[Records Boundary: Start]

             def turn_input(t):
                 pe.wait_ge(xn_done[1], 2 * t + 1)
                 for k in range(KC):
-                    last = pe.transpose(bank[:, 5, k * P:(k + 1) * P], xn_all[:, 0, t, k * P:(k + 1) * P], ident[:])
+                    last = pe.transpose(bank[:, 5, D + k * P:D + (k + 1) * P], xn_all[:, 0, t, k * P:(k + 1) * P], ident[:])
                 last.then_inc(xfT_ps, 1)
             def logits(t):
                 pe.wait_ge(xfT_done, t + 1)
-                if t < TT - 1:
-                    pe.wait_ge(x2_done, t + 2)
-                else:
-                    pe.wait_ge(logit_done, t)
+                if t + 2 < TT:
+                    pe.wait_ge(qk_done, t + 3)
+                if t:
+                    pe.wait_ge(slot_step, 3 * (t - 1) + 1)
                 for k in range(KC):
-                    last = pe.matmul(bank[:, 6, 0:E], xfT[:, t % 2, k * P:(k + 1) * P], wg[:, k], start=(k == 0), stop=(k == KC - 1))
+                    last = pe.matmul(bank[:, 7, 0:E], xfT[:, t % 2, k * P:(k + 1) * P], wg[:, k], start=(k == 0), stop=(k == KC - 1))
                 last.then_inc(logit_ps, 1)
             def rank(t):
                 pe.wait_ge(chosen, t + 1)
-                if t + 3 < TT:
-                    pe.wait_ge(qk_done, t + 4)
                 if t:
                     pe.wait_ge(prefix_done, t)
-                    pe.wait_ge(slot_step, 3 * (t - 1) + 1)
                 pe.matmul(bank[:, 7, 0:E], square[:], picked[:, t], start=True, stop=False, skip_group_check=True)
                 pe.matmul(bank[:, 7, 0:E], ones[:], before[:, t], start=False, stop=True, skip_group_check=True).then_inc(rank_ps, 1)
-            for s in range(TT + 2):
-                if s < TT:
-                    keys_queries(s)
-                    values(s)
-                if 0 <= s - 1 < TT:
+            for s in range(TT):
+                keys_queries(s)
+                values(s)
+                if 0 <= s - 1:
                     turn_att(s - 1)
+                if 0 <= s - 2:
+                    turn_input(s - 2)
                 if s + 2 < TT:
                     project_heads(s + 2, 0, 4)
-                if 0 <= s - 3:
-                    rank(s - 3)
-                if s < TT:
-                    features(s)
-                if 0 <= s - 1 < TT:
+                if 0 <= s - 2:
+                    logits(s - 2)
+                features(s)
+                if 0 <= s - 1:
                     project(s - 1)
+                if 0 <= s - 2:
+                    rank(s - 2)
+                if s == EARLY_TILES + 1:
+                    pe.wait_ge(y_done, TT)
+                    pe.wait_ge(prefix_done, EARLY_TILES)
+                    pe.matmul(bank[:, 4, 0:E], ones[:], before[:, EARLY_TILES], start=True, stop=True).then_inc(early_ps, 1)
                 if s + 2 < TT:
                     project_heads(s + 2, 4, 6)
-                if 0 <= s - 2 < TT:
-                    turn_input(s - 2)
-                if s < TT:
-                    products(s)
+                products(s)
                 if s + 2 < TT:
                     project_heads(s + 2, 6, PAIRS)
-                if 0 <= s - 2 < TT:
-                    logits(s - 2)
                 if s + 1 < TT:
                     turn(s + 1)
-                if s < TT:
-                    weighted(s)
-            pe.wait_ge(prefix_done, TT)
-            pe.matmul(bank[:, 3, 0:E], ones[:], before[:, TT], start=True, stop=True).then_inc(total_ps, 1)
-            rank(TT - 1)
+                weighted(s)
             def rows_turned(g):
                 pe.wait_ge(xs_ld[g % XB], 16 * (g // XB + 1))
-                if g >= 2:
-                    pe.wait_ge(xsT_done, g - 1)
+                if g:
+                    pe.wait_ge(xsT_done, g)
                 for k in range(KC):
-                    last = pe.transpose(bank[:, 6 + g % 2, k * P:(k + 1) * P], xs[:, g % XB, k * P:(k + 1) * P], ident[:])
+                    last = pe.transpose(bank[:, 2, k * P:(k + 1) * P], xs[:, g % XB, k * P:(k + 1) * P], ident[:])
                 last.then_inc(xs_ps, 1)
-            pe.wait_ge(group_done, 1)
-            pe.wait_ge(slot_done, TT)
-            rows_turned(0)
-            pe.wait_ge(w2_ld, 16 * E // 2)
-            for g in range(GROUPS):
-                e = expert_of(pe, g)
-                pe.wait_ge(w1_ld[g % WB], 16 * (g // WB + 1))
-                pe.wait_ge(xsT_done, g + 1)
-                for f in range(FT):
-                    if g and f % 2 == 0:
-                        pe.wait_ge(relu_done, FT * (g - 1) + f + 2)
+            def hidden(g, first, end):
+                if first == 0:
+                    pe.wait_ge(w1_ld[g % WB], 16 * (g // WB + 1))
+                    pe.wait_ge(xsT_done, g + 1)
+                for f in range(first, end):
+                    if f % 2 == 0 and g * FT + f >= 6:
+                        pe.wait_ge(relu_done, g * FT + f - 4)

[Records Boundary: End]

**Exercise brief:** For this exercise, please output exactly the lines above starting at the line with "project_heads(s + 2, 6, PAIRS)" and ending at the line with "last.then_inc(xs_ps, 1)", ends included.

**Reply:**
                     project_heads(s + 2, 6, PAIRS)
-                if 0 <= s - 2 < TT:
-                    logits(s - 2)
                 if s + 1 < TT:
                     turn(s + 1)
-                if s < TT:
-                    weighted(s)
-            pe.wait_ge(prefix_done, TT)
-            pe.matmul(bank[:, 3, 0:E], ones[:], before[:, TT], start=True, stop=True).then_inc(total_ps, 1)
-            rank(TT - 1)
+                weighted(s)
             def rows_turned(g):
                 pe.wait_ge(xs_ld[g % XB], 16 * (g // XB + 1))
-                if g >= 2:
-                    pe.wait_ge(xsT_done, g - 1)
+                if g:
+                    pe.wait_ge(xsT_done, g)
                 for k in range(KC):
-                    last = pe.transpose(bank[:, 6 + g % 2, k * P:(k + 1) * P], xs[:, g % XB, k * P:(k + 1) * P], ident[:])
+                    last = pe.transpose(bank[:, 2, k * P:(k + 1) * P], xs[:, g % XB, k * P:(k + 1) * P], ident[:])
                 last.then_inc(xs_ps, 1)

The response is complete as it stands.